- [YOUR INSTRUCTIONS]: How many lines in the data below have the string "luck"? Reply with the number alone.

########################################

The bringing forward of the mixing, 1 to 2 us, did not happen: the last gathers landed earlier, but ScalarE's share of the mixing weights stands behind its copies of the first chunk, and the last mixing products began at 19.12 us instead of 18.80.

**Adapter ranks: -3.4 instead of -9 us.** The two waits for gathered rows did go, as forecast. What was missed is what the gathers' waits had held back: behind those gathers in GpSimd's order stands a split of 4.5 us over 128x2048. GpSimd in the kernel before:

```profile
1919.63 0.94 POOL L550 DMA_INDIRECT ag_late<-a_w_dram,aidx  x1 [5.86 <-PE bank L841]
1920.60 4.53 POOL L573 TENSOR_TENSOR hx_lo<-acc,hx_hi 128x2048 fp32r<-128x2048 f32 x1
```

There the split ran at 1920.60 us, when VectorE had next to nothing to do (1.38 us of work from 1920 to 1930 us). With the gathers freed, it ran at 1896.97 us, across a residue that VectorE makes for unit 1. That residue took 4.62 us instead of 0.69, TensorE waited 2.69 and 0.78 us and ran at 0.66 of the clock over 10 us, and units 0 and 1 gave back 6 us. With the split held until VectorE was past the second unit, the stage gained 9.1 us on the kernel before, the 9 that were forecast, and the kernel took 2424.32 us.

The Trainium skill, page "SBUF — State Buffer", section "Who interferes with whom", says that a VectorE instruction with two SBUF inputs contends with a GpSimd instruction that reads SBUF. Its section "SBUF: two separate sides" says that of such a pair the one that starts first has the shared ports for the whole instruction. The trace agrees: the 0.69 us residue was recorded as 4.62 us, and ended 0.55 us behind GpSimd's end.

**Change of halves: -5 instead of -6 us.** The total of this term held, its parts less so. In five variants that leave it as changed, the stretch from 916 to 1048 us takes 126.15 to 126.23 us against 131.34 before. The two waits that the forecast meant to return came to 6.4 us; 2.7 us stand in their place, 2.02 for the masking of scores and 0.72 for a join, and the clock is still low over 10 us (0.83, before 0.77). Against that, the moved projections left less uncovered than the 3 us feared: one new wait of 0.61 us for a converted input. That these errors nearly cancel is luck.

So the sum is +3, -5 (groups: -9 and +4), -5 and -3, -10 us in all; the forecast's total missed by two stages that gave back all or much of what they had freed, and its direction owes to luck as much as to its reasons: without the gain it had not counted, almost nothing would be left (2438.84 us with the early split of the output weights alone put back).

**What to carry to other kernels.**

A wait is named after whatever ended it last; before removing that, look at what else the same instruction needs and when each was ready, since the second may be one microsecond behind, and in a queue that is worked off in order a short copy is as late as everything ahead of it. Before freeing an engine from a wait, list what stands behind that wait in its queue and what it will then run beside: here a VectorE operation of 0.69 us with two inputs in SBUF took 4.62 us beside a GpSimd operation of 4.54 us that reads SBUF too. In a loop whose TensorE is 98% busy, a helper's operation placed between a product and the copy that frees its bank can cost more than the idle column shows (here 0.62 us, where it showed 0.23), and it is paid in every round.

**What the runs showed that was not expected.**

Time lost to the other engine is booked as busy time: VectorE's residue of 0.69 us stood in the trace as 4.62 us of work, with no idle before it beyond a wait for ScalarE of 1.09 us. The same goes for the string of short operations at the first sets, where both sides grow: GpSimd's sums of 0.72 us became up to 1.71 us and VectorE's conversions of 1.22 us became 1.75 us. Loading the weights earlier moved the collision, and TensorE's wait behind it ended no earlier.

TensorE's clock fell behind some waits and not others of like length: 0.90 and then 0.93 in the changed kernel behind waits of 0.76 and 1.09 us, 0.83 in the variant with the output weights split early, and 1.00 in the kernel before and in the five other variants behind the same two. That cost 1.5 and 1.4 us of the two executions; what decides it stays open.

########################################

- [ANSWER FOR THE TASK]: 2